Israel-Palestinian Solidarity Demonstration, Recently Rejected by Palestinian Youth in Bethlehem, Coming to Central Park Sunday
Sunday's Silent Peace Walk in Central Park plans to bring together Israelis, Palestinians and people of all different ethnic and religious backgrounds in a show of peace and solidarity.
A similar Silent Peace walk was scheduled to take place today in the Palestinian city of Bethlehem, but youth activists there strongly opposed it. The activists reportedly opposed the seemingly peaceful demonstration in protest of any attempts to "normalize" relations with Israelis, whom they feel have imposed undue harm and terror on their people.
"The Youth in Bethlehem said 'look, we don't want Israelis walking in our city. We've been too hurt by Israel for too long. We just don't want Israelis," Stephen Fulder, organizer of the Silent Peace Walks and long-time peace activist in Middle East, tells the Voice. "So, just two days before we had to cancel it. It really wasn't ready. The situation wasn't right, and things have gotten a lot worse."
Fudler, a native of Britain, has lived in the Middle East for nearly 30 years, and over the past decade he's led over 20 peace walks in both Palestinian and Israeli territories. He and fellow New York Silent Peace Walk organizer, Jack Kornfield, a renowned Buddhist elder, understand the frustration among Palestinian youth.
"The outrage is based on their pain, which really needs to be respected," Kornfield tells the Voice.
Despite the tensions surrounding the march in Bethlehem, Kornfield says he's aware of many attempts on the part of Palestinians and Israelis to come together in solidarity.
"One of the things that most moved me and surprised me, in the time that I was in Palestine and Israel a few years ago, was how many groups there are that are working to bridge the two societies and cultures, and to build peace -- hundreds of them," he says."These don't get in the news. What gets in the news is violence. If there's a shooting, or a bombing, or stoning, that makes the news."
Fulder acknowledges there are some Israelis and Palestinians who oppose their solidarity efforts. He remembers an instance where a *70-year-old Bedouin Sheikh, who's participated in a number of Silent Peace Walks, was asked by an Israeli rabbi how he's able to deal with verbal taunts and threats from right-wing Israeli agitators.
"[He replied] 'what I do is absorb the shout like a sponge, and I do nothing. I just smile, and I don't do anything. That way, I just absorb the violence,'" according to Fulder. "'I don't carry on with the chain of violence. I cut the chain of violence right there.'"
The Silent Peace Walks are rooted in Gandhian and Buddhist principles. Fulder and Kornfield think that Sunday's demonstration, and New York in general, can serve as a model for peace relations in the Middle East.
"New York has over 2 million Jews and Muslims in it, and they all ride the subway together fine. It shows what's possible, and people are standing up saying there is a way for us to live together," Kornfield says. "We want to do this without political slogans for or against anything."

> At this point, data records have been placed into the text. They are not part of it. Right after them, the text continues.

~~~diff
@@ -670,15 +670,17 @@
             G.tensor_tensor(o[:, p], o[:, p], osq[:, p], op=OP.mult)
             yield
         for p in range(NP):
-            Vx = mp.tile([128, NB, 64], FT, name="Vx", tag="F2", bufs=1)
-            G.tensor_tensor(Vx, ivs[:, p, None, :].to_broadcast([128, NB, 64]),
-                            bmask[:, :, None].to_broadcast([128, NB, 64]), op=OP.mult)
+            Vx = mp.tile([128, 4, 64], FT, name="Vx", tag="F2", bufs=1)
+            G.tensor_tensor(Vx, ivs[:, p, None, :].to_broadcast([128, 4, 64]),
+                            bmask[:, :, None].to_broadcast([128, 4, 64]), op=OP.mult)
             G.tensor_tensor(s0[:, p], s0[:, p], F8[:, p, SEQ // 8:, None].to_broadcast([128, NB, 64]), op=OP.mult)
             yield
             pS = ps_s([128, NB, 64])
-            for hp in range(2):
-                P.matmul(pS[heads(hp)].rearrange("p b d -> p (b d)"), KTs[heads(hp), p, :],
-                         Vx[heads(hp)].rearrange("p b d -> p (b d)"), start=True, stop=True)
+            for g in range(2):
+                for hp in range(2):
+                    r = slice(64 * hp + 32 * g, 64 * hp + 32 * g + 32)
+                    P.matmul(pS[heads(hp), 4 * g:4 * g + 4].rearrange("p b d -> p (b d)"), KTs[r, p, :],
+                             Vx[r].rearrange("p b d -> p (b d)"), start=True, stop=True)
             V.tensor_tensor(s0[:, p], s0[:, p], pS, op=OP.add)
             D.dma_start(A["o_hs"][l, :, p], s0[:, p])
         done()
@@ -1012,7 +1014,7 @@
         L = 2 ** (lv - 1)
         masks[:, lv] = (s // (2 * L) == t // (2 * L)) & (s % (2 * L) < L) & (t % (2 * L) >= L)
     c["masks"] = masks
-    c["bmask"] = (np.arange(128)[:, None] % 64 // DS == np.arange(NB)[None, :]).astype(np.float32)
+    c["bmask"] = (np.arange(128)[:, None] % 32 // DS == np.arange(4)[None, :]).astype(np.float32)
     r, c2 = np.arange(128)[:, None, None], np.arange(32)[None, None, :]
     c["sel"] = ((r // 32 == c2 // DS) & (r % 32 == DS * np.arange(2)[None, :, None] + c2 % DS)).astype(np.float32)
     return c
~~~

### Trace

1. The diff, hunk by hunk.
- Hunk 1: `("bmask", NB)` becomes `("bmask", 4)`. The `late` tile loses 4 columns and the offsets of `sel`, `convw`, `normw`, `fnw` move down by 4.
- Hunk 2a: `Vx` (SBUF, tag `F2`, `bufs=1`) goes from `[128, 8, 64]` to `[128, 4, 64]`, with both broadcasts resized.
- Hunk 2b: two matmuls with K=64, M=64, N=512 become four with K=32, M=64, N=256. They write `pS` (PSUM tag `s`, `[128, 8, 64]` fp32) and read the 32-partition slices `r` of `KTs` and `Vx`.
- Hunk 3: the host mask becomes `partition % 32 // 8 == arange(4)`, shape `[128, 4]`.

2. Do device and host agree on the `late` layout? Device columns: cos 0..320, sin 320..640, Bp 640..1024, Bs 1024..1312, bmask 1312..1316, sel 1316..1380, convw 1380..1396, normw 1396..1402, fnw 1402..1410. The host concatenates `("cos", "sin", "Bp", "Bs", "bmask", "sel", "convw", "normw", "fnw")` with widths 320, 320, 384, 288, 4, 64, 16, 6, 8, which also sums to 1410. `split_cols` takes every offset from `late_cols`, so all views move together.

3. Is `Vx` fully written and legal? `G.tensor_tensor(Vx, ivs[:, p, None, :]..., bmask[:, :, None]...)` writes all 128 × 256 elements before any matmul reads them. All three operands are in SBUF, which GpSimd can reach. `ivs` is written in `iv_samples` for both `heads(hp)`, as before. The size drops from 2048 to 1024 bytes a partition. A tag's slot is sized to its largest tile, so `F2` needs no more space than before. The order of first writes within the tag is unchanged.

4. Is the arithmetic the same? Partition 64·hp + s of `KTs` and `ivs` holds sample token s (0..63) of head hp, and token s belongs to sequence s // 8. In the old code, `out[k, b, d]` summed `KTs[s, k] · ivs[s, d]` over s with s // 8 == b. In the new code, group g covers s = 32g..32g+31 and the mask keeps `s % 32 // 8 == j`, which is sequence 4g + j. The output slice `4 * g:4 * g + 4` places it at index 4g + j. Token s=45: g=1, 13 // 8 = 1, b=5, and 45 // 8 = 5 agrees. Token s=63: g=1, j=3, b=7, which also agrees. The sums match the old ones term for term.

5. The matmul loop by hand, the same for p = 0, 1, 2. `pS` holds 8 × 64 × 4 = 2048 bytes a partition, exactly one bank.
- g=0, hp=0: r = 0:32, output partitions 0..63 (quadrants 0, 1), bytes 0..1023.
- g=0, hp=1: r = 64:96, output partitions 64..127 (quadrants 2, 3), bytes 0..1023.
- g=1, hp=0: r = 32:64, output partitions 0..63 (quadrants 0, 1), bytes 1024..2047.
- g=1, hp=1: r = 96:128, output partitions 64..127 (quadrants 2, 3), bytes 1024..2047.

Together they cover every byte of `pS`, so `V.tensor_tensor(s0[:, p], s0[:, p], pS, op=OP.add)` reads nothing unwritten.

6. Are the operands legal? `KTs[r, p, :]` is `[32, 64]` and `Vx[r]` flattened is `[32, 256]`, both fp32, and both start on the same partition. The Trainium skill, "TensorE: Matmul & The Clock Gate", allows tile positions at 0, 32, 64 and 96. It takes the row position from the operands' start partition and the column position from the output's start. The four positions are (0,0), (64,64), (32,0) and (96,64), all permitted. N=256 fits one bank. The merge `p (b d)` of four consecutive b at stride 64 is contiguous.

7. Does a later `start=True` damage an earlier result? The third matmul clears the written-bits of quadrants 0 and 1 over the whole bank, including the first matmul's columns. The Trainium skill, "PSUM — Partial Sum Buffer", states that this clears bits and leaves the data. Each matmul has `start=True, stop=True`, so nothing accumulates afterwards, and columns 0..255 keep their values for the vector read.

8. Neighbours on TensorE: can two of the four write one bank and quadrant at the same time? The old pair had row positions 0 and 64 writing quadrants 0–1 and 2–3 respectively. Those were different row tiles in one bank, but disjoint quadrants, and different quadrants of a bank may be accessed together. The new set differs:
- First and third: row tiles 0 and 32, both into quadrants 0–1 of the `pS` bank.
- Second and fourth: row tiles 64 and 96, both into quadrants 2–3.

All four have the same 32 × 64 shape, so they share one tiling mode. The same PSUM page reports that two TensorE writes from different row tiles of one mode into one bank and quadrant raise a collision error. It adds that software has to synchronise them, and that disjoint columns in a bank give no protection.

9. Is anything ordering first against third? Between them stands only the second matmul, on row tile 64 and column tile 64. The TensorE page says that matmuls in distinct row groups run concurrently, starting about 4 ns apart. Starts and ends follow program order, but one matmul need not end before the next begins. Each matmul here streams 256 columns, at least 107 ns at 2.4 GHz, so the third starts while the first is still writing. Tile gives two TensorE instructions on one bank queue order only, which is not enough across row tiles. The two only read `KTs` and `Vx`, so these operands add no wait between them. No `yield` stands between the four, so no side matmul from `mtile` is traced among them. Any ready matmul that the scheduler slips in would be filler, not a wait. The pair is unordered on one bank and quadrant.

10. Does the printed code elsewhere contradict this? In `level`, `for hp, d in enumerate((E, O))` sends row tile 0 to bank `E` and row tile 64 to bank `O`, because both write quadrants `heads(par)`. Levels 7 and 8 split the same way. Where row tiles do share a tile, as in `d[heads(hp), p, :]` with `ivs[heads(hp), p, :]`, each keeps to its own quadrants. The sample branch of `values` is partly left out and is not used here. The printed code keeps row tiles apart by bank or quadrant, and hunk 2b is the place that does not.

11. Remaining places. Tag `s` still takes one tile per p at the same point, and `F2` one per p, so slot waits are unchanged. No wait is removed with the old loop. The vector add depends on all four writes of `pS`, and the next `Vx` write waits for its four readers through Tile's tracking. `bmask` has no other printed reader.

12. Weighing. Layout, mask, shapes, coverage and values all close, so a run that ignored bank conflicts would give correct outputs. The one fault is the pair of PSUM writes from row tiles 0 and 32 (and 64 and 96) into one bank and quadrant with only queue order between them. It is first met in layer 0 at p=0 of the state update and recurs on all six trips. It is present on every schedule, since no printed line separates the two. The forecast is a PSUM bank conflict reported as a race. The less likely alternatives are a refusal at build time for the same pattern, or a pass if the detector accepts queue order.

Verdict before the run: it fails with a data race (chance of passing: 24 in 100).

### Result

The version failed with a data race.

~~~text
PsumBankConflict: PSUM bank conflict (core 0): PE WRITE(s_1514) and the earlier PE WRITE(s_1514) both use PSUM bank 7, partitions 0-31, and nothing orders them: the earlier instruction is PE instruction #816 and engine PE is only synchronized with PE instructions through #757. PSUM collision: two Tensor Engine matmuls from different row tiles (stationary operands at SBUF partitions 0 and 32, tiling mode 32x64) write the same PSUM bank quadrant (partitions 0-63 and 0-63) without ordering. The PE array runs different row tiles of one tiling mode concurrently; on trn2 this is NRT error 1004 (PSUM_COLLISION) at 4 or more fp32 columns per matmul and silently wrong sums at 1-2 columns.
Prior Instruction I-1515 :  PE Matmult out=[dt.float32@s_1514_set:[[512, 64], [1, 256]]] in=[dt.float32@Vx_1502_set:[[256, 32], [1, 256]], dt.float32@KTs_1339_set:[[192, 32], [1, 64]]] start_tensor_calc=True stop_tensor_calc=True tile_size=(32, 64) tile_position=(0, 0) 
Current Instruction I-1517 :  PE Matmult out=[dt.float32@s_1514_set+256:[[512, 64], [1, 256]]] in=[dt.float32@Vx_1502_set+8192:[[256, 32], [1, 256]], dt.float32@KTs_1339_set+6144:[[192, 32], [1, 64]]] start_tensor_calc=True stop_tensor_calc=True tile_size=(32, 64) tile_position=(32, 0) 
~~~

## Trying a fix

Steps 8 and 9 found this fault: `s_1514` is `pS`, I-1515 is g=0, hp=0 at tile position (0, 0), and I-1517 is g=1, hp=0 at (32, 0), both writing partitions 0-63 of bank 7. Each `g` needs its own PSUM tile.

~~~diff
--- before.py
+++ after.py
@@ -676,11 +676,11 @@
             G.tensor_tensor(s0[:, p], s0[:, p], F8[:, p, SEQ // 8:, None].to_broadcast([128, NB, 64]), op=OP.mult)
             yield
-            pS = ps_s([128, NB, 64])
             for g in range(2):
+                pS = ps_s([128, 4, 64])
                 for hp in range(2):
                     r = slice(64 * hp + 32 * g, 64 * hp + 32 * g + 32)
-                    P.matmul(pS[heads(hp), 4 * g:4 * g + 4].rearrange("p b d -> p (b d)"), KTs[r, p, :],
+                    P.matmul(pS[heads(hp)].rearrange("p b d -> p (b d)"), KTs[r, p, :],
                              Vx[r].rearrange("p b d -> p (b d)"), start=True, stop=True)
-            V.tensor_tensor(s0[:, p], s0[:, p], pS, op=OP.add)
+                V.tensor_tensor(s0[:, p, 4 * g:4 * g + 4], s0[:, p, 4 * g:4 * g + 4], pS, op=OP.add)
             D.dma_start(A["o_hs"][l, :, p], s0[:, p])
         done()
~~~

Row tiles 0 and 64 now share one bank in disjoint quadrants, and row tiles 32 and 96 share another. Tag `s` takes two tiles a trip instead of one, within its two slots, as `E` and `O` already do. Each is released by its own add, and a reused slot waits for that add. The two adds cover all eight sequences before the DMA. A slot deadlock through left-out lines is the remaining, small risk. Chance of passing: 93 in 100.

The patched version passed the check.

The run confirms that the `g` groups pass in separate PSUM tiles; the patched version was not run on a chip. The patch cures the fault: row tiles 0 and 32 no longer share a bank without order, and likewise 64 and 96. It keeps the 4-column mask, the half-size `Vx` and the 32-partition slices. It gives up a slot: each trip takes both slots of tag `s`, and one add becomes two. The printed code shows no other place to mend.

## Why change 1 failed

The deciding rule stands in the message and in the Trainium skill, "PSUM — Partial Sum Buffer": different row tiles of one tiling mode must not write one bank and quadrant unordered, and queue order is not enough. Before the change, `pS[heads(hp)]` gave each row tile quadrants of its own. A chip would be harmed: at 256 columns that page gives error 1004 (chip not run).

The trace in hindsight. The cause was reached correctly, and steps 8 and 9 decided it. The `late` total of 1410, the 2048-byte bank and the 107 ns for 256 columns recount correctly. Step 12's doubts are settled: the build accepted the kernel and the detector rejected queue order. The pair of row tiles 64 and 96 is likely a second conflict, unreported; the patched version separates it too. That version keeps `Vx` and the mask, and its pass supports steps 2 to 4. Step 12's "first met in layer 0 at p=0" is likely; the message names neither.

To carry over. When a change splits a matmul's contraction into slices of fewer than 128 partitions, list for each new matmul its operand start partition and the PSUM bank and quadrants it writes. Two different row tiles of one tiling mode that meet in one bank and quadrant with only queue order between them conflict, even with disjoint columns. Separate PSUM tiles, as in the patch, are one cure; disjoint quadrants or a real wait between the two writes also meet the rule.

"Instead of shouting for peace and being violent in the name of peace, we model it, we how Israelis and Palestinians walking together quietly, circled talking, being together, being friendly together," Fulder says.
As ideal as this sounds on a comfortable Sunday afternoon in Central Park. Both organizers are aware of the magnitude of the situation, but still believe that peaceful solidarity is the ultimate key.
"People might say 'oh, certain groups of people, the Palestinians or the Israelis can't live together, but in fact it is possible, and the solutions are not going to be based on military solutions. They really have to come from the hearts of human beings," Kornfield says.
Fulder says the two groups can begin to repair the shattered relationship once both are able to recognize the humanity of the other.
"What we try and show is firstly that you don't need to hold on so tightly to historical views of the other, to label the other as they enemy, to demonize the other, to be afraid of the other. The other is a human being like yourself," Fulder says. "All you need to do to end this conflict is to look the other in the eyes and too see that he's the same as you."
*Previously read "17-year-old Bedouin Sikh."